Brief | Return all lines in the material below that contain "gives".

____________

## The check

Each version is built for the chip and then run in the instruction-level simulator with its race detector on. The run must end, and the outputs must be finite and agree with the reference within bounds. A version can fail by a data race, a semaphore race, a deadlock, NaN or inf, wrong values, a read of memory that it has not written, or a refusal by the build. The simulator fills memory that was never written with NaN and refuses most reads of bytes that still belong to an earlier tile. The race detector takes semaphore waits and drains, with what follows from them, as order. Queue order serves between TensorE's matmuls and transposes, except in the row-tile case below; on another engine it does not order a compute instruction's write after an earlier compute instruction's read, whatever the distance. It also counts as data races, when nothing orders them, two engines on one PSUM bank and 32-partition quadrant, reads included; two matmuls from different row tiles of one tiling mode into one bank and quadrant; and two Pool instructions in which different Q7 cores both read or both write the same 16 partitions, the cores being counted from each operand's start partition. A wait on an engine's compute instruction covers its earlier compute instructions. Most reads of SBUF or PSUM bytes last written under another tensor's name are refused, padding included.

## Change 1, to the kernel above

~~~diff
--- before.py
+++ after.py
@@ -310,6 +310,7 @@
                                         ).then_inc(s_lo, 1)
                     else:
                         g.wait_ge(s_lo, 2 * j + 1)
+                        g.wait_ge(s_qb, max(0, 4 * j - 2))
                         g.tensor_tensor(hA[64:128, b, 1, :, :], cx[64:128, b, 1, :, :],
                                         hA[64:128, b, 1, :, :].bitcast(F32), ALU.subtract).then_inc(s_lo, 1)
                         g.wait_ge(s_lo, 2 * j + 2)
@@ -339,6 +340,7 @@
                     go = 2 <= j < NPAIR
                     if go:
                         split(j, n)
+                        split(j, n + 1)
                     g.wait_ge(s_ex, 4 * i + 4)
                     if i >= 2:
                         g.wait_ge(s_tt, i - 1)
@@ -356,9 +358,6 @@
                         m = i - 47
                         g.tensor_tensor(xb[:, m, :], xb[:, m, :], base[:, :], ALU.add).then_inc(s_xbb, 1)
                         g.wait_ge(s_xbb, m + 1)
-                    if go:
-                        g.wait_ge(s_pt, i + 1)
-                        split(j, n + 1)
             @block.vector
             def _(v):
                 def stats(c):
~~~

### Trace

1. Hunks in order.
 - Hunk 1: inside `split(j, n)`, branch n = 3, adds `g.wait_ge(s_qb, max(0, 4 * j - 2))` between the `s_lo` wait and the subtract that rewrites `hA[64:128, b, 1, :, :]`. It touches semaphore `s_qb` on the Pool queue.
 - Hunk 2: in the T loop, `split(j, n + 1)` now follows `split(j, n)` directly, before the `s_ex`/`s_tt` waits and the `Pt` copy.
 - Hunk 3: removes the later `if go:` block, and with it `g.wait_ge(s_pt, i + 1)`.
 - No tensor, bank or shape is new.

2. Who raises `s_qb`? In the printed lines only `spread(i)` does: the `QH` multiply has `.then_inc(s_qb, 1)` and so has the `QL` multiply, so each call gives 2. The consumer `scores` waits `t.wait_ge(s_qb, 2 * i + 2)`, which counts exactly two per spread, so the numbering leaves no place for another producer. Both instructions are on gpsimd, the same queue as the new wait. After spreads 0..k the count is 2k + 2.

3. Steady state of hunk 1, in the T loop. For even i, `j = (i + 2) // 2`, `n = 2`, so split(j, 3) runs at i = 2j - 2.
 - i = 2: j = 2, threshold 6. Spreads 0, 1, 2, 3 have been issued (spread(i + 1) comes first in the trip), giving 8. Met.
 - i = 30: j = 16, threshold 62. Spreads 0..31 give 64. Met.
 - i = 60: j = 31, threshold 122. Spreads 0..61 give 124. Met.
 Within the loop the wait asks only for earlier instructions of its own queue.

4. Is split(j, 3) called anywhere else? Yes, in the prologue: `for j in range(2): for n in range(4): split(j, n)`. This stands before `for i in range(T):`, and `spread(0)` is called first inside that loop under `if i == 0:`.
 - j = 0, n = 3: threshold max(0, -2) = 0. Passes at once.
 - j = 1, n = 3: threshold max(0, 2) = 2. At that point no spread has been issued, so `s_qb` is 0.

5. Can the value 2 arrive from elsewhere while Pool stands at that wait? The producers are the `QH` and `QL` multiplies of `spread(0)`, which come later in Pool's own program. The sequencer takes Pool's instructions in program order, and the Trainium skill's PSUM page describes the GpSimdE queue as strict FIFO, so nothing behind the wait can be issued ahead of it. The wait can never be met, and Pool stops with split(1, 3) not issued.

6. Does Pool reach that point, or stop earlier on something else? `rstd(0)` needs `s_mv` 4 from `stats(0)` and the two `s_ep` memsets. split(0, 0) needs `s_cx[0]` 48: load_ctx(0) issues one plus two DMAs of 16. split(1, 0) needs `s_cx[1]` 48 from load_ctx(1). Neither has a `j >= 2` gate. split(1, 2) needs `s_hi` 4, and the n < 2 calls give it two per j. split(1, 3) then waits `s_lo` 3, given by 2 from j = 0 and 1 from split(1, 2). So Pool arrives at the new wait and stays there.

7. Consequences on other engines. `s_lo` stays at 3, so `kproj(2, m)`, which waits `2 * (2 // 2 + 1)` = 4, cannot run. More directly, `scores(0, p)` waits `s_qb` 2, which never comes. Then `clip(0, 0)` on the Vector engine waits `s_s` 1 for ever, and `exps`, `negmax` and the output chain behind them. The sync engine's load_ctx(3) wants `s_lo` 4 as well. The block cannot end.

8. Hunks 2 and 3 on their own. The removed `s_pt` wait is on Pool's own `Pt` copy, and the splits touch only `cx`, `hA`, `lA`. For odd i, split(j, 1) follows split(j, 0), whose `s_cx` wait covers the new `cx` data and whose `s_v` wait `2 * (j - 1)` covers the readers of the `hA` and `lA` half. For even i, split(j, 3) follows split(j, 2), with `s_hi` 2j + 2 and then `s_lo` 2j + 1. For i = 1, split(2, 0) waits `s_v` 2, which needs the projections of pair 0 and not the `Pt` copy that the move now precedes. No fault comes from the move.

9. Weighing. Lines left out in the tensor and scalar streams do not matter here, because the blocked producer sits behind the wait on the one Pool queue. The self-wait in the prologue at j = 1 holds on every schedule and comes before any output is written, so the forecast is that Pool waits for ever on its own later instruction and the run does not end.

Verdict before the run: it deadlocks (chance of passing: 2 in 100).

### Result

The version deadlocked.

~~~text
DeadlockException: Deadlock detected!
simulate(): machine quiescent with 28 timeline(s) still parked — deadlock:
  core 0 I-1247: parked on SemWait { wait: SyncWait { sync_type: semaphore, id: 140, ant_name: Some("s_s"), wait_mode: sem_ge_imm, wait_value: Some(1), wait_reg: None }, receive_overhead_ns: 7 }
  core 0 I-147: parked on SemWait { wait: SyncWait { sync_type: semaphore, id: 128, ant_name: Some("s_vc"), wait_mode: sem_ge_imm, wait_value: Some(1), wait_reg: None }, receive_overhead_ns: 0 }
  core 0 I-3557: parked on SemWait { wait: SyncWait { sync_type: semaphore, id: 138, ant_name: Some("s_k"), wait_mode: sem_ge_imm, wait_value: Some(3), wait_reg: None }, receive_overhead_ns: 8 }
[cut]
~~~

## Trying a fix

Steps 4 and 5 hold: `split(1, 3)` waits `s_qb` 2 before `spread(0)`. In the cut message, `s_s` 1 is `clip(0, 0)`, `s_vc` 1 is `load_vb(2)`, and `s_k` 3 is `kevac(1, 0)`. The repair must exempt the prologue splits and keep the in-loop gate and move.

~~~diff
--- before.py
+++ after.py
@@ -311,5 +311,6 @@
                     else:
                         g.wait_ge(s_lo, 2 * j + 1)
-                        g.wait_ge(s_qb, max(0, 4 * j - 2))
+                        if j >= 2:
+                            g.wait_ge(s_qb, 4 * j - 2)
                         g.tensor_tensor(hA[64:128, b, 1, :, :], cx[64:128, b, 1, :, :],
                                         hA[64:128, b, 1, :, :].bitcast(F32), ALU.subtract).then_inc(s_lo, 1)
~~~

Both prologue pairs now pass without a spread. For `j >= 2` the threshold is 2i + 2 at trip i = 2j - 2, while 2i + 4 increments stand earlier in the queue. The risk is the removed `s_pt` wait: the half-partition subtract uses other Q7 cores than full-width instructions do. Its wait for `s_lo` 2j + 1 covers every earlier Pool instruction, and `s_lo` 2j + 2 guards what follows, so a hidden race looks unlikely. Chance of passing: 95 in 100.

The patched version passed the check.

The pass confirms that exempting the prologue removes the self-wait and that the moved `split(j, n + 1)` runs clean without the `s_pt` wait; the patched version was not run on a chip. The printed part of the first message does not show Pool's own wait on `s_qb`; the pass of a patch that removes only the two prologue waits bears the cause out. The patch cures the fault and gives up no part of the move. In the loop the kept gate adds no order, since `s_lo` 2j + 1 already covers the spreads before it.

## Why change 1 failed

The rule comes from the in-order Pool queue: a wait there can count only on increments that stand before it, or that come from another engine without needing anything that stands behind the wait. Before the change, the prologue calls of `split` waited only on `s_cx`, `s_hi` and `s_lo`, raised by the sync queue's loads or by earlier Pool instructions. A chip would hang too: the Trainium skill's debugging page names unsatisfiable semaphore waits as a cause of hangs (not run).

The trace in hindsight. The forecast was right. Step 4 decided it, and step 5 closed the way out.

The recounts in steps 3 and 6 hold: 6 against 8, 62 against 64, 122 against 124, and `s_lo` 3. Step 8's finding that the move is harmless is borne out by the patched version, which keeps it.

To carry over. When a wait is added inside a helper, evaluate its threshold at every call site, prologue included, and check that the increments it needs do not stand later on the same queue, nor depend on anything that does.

____________

Exercise result |
2. Who raises `s_qb`? In the printed lines only `spread(i)` does: the `QH` multiply has `.then_inc(s_qb, 1)` and so has the `QL` multiply, so each call gives 2. The consumer `scores` waits `t.wait_ge(s_qb, 2 * i + 2)`, which counts exactly two per spread, so the numbering leaves no place for another producer. Both instructions are on gpsimd, the same queue as the new wait. After spreads 0..k the count is 2k + 2.
The pass confirms that exempting the prologue removes the self-wait and that the moved `split(j, n + 1)` runs clean without the `s_pt` wait; the patched version was not run on a chip. The printed part of the first message does not show Pool's own wait on `s_qb`; the pass of a patch that removes only the two prologue waits bears the cause out. The patch cures the fault and gives up no part of the move. In the loop the kept gate adds no order, since `s_lo` 2j + 1 already covers the spreads before it.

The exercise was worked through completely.